During World War I, the USA became the leading nation in film production and Danish exports decreased. In the years following the war, Dreyer made an appearance as director at Nordisk Film with the drama Præsidenten (The President, 1919), followed by the ambitious Blade af Satans Bog (Leaves from Satan's Book, 1921), inspired by the American director D. W. Griffith's Intolerance (1916) in both technique and theme. However, Dreyer, as well as Benjamin Christensen, were not permanently connected to the influential Danish film industries and remained loners. As a whole, Danish film in the 1920s was on the decline in spite of the filmmakers' better technical skills. Of most interest at this time were perhaps the so-called Dickens movies directed by the very able A. W. Sandberg. At one point Denmark again enjoyed some international reputation, by the many farces of the vagabond duo Fyrtaarnet og Bivognen (often known by their French names Doublepatte and Patachon), who were Scandinavian predecessors of Laurel and Hardy. They were introduced by Palladium, the rival of Nordisk Film. Despite these resurgences, at the end of the decade the Danish film industry was on its heels.
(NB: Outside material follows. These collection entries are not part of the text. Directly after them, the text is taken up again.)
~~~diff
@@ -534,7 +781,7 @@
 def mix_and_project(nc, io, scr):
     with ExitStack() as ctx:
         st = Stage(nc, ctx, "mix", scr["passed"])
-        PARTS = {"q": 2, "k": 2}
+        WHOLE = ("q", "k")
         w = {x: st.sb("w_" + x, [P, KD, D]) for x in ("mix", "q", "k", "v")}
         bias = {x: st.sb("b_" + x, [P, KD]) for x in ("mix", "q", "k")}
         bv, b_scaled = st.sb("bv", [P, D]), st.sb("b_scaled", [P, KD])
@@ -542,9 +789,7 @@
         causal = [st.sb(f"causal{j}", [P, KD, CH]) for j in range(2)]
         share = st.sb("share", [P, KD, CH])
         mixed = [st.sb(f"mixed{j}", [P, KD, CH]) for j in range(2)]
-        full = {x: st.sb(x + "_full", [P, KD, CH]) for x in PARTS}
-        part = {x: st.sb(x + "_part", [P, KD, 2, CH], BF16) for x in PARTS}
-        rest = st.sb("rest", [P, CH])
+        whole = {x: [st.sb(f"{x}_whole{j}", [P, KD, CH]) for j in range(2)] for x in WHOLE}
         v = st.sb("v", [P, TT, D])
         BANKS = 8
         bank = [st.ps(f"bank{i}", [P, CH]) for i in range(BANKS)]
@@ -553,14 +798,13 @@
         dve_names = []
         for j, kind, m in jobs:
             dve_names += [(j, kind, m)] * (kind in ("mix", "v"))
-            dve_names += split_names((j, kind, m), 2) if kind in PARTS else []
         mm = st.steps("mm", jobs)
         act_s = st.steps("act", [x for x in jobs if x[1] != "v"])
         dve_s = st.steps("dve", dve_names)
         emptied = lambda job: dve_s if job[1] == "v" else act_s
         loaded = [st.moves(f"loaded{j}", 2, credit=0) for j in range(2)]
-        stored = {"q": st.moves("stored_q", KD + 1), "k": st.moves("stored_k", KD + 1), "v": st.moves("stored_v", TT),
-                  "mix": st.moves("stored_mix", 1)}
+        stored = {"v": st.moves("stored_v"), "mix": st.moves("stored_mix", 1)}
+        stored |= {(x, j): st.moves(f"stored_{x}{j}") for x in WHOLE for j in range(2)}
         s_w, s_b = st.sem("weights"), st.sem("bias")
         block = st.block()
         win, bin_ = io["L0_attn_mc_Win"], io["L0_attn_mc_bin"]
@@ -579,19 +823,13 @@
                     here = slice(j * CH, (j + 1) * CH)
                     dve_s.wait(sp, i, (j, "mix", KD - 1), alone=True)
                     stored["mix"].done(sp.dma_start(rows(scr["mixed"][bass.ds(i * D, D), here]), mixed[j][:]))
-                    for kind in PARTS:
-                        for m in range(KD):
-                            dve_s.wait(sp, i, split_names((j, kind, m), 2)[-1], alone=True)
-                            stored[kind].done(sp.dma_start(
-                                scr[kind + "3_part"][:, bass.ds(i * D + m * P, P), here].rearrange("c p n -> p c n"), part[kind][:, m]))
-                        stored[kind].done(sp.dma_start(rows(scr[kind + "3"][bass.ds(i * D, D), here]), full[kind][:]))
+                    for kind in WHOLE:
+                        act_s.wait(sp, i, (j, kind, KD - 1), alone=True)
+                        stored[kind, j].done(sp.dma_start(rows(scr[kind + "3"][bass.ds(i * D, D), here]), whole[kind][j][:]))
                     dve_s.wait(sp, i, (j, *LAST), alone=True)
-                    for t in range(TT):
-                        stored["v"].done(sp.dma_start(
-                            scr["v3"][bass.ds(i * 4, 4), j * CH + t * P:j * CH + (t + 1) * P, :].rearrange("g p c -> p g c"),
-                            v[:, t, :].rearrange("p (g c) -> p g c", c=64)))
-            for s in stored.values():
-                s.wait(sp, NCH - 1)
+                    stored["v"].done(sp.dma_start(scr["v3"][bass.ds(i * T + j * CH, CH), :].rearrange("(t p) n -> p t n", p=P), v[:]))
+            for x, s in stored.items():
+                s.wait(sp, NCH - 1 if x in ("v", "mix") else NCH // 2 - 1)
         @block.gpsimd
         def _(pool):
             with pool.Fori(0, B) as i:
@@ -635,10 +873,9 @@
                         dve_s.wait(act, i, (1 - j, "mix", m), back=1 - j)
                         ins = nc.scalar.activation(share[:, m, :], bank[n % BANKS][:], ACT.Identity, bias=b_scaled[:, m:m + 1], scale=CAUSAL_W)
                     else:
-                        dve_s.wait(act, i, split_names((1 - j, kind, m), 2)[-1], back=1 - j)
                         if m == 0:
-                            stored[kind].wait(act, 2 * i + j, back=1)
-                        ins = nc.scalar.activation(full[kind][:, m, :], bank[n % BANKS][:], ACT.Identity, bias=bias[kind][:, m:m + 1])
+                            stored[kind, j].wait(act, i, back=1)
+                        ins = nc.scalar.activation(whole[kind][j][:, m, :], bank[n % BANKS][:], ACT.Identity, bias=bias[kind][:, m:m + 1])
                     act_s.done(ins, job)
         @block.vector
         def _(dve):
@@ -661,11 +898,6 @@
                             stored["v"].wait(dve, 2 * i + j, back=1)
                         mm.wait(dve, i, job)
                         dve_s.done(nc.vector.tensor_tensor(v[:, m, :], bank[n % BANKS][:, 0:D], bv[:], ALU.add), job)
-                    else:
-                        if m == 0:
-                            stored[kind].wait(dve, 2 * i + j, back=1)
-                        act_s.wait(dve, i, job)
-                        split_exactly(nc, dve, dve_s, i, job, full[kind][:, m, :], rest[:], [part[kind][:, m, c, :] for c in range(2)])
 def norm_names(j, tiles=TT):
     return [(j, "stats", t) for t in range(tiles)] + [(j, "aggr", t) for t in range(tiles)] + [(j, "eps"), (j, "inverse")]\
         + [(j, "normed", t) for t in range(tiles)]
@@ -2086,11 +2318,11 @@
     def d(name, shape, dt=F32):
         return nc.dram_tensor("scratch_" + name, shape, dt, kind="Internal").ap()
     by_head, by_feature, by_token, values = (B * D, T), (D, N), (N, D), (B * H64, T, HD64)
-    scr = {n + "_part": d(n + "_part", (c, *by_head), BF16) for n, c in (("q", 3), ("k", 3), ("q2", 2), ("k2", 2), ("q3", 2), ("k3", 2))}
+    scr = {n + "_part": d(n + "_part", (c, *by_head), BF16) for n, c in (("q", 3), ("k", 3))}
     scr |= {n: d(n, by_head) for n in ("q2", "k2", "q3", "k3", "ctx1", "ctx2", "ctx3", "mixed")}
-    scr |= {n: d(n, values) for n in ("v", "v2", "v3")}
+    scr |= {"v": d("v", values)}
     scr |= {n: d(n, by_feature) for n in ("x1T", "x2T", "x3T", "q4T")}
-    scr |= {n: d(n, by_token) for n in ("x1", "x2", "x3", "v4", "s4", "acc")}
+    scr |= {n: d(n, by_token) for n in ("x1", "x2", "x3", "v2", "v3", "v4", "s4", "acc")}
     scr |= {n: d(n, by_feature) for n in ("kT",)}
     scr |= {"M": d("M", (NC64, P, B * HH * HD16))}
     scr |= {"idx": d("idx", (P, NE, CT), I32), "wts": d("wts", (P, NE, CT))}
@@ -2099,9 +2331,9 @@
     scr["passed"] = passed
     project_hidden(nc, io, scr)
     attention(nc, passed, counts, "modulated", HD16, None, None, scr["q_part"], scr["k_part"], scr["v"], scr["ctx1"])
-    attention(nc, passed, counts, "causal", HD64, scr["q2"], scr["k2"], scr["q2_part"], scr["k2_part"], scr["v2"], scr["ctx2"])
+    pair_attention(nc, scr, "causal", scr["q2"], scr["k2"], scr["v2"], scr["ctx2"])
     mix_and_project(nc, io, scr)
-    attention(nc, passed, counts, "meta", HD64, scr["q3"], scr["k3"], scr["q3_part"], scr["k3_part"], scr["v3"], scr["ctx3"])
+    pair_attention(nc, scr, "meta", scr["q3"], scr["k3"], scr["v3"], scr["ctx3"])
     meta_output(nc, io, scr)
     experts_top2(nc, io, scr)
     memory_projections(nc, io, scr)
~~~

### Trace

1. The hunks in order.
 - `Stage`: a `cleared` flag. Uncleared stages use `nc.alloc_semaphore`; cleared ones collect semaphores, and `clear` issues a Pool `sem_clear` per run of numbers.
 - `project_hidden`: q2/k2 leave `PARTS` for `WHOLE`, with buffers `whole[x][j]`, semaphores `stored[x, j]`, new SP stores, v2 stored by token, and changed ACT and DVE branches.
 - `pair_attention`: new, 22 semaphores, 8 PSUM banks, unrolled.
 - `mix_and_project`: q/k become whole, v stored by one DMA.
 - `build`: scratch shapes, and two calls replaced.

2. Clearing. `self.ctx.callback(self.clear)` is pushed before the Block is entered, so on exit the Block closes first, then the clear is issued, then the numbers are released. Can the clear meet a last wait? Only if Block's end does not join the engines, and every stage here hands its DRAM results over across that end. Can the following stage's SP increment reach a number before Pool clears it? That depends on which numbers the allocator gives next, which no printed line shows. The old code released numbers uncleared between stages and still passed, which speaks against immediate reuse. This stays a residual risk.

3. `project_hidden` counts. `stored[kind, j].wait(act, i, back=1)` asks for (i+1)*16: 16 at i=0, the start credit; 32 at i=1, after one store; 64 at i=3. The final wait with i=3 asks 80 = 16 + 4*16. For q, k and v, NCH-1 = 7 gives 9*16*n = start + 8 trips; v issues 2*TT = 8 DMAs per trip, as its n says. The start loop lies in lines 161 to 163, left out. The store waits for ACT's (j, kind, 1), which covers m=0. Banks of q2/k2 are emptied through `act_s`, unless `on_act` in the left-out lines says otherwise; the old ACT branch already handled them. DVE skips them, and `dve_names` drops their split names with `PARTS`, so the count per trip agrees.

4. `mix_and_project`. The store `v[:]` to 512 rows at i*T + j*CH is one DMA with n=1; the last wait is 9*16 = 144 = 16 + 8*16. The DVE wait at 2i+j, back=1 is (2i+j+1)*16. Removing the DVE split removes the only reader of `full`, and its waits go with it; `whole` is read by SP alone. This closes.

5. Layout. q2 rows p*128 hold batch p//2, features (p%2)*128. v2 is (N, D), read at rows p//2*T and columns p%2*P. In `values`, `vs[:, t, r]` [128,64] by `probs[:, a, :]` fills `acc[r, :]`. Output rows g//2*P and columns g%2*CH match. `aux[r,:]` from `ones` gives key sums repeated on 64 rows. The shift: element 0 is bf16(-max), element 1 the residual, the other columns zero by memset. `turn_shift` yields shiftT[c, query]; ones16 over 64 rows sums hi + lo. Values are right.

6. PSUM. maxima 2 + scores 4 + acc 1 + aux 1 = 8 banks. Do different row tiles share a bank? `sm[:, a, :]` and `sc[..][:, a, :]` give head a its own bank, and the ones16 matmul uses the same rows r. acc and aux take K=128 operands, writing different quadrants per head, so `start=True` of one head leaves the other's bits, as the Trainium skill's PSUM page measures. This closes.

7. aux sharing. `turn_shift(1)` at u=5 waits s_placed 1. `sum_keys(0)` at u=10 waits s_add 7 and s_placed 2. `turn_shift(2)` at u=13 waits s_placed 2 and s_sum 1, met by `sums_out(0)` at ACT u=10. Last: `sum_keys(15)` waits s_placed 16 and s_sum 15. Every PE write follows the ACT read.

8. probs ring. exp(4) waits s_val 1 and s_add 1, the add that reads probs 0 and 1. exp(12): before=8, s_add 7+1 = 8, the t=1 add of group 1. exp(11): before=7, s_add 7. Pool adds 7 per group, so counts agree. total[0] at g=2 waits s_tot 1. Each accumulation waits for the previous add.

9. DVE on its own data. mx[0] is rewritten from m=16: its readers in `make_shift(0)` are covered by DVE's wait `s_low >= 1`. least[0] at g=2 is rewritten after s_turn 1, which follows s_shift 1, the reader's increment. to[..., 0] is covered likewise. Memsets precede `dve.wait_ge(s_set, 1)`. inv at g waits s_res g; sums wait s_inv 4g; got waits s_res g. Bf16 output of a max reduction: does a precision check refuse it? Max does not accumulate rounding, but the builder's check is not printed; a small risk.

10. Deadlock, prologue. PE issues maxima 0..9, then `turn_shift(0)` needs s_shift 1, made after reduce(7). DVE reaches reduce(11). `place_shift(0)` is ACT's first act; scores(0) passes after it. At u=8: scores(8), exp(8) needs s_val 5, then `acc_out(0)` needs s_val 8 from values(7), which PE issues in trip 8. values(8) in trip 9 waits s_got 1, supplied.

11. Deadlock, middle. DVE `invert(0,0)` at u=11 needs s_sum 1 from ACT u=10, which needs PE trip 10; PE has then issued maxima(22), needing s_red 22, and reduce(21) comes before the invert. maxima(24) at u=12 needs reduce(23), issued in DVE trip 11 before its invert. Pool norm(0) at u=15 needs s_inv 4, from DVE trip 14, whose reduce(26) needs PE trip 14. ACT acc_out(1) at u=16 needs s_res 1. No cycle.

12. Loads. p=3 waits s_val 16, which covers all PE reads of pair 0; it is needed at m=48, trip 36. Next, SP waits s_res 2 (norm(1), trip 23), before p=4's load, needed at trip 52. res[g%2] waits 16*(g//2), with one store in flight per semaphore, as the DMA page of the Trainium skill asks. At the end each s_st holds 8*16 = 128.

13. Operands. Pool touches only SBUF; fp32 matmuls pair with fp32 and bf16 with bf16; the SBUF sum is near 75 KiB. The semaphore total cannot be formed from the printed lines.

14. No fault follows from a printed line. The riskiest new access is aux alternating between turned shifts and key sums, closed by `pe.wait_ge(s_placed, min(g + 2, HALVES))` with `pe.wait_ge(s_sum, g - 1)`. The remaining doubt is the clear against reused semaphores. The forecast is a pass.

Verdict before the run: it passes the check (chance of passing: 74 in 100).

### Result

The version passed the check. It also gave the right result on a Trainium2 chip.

In 1929, Nordisk Film Kompagni was established as a sound film company. The Pastor of Vejlby (1931) reinforced the Nordisk's dominance in the Danish market. The 1930s were dominated by many successes with light comedies. The so-called "folkekomedie" (folk comedy) genre was born, with Barken Margrethe (1934) an important early example. The Depression and the economic conditions of the film companies prevented more serious film business, and the victory of the sound movie automatically set greater limits on the international possibilities of Danish film. Many popular stars like Marguerite Viby, Ib Schønberg and Peter Malberg had breakthroughs but in spite of many economic successes no further development of the media was seen.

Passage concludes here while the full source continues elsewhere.